Brief: Copy word for word, please, the lines of the entries below running from the one containing "8 already satisfies" to the one containing "8. The dummy", both ends included.

Available records:
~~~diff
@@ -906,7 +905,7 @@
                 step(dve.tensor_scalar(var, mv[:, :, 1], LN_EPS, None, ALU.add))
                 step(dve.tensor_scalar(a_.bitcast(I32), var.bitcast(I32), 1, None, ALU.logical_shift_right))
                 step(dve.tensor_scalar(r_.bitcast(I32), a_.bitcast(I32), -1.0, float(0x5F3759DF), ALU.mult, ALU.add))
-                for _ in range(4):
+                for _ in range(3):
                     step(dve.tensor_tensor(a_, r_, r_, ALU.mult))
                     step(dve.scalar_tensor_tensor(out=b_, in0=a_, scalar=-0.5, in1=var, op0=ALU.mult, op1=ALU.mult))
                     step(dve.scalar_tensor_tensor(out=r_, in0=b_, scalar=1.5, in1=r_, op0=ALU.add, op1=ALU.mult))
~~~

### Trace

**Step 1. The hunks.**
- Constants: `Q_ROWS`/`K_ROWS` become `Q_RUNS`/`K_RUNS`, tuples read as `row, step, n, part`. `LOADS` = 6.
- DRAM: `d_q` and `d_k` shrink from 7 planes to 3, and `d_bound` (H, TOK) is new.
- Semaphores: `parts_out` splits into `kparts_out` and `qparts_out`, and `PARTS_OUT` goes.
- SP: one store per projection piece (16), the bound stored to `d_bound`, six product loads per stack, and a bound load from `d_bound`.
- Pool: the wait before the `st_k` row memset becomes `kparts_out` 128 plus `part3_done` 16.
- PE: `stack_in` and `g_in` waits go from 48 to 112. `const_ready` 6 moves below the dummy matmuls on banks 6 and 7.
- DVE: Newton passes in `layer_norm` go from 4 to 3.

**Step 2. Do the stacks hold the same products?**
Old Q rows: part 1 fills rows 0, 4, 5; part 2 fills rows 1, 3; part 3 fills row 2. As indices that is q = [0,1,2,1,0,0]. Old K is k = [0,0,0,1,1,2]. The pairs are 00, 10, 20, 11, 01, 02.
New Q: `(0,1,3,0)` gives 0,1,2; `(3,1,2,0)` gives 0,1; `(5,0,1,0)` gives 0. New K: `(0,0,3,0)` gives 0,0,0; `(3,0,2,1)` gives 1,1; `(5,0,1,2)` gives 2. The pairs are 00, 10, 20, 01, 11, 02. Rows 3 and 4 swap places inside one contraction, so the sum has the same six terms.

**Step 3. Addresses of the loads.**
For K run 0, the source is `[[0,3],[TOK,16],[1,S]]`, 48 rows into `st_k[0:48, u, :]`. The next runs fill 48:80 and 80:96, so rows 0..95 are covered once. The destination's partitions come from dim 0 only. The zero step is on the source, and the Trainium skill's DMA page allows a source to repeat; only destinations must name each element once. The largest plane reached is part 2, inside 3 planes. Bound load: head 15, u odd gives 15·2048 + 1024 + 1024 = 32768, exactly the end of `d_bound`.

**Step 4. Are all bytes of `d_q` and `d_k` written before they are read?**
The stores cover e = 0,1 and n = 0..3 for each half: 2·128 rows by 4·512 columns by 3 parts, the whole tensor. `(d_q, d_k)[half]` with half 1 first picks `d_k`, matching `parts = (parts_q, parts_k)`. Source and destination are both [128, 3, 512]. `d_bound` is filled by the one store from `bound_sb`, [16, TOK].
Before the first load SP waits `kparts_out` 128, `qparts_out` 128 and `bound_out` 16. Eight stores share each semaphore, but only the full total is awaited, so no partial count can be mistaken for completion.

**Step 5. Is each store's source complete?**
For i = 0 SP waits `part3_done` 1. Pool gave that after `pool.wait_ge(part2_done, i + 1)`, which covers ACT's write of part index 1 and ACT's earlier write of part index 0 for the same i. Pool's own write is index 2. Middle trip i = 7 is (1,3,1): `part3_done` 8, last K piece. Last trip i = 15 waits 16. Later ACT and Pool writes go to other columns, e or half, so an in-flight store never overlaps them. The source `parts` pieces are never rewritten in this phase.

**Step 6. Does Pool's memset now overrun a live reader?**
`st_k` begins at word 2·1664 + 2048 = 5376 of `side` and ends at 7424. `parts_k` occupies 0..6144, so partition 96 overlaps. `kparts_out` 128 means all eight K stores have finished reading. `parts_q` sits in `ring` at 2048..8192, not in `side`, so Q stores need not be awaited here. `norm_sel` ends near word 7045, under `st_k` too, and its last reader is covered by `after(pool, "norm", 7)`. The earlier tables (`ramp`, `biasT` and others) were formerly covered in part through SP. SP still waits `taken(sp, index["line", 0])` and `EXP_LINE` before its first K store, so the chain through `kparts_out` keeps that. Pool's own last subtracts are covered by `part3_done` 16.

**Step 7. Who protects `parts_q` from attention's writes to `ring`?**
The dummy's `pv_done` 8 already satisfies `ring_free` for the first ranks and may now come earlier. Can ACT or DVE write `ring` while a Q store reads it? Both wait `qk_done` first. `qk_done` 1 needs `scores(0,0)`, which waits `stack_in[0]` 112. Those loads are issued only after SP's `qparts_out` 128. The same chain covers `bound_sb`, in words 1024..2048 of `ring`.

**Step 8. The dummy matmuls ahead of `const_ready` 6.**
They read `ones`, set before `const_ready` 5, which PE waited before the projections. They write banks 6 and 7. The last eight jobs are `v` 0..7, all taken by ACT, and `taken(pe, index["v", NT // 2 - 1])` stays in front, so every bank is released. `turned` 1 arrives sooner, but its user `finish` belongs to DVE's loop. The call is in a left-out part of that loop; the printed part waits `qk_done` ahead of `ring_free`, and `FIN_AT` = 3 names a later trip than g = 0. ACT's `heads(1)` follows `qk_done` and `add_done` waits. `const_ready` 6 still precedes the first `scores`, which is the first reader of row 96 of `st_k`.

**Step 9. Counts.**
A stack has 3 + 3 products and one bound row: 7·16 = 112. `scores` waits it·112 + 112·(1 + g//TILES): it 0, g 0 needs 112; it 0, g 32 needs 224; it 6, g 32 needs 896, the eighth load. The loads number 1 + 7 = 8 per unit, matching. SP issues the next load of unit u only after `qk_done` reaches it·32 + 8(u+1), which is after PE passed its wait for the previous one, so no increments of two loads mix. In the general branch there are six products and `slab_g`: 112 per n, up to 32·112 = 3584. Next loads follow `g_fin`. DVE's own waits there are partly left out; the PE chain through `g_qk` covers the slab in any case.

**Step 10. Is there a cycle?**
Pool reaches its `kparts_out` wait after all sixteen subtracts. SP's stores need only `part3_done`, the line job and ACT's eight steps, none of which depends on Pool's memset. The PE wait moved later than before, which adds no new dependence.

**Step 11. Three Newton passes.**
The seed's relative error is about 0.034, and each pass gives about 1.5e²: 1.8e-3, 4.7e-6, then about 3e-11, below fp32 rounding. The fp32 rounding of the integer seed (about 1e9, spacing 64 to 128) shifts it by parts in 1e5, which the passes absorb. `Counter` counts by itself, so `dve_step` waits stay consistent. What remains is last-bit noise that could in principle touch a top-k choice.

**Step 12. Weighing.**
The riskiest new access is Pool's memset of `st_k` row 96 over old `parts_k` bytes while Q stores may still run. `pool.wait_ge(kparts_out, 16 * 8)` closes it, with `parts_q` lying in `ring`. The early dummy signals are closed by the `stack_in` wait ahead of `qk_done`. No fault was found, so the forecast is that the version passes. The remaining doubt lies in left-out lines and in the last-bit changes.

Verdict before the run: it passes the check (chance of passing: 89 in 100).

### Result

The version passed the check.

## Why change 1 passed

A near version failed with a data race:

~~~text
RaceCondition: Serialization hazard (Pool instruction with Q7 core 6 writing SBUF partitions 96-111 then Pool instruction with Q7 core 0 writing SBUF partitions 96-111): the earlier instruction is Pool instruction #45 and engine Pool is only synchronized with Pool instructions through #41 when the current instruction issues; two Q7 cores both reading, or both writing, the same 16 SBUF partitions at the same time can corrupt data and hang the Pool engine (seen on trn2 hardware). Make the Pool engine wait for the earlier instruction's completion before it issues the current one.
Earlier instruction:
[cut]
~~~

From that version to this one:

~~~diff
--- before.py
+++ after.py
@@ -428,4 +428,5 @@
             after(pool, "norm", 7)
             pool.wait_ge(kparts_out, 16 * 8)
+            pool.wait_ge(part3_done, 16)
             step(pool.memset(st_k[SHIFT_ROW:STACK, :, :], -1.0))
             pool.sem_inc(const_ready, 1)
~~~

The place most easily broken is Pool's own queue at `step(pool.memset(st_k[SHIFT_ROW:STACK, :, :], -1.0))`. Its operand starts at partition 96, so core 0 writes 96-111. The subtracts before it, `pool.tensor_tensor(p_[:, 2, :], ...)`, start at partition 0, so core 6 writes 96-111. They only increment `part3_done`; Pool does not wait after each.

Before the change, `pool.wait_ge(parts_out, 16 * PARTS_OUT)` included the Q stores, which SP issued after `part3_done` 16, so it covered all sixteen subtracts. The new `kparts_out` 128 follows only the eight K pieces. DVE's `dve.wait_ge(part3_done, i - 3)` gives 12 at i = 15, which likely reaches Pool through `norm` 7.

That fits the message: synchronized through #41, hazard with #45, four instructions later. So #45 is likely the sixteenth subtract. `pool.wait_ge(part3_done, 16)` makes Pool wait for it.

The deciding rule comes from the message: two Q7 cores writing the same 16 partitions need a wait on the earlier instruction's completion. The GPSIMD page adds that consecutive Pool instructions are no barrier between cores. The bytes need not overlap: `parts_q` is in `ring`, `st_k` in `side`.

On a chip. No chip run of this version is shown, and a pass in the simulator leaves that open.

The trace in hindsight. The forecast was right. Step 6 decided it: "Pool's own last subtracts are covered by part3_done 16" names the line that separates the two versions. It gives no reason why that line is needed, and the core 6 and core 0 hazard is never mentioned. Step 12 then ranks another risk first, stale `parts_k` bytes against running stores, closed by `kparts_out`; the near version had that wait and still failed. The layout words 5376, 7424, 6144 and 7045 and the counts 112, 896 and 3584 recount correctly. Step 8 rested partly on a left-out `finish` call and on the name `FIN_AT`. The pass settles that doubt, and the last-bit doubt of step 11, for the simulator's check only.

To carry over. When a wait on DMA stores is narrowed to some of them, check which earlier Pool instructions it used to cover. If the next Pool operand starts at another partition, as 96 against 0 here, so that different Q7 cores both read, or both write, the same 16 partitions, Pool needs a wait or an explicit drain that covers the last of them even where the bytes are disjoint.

Output of the task:
The dummy's `pv_done` 8 already satisfies `ring_free` for the first ranks and may now come earlier. Can ACT or DVE write `ring` while a Q store reads it? Both wait `qk_done` first. `qk_done` 1 needs `scores(0,0)`, which waits `stack_in[0]` 112. Those loads are issued only after SP's `qparts_out` 128. The same chain covers `bound_sb`, in words 1024..2048 of `ring`.

**Step 8. The dummy matmuls ahead of `const_ready` 6.**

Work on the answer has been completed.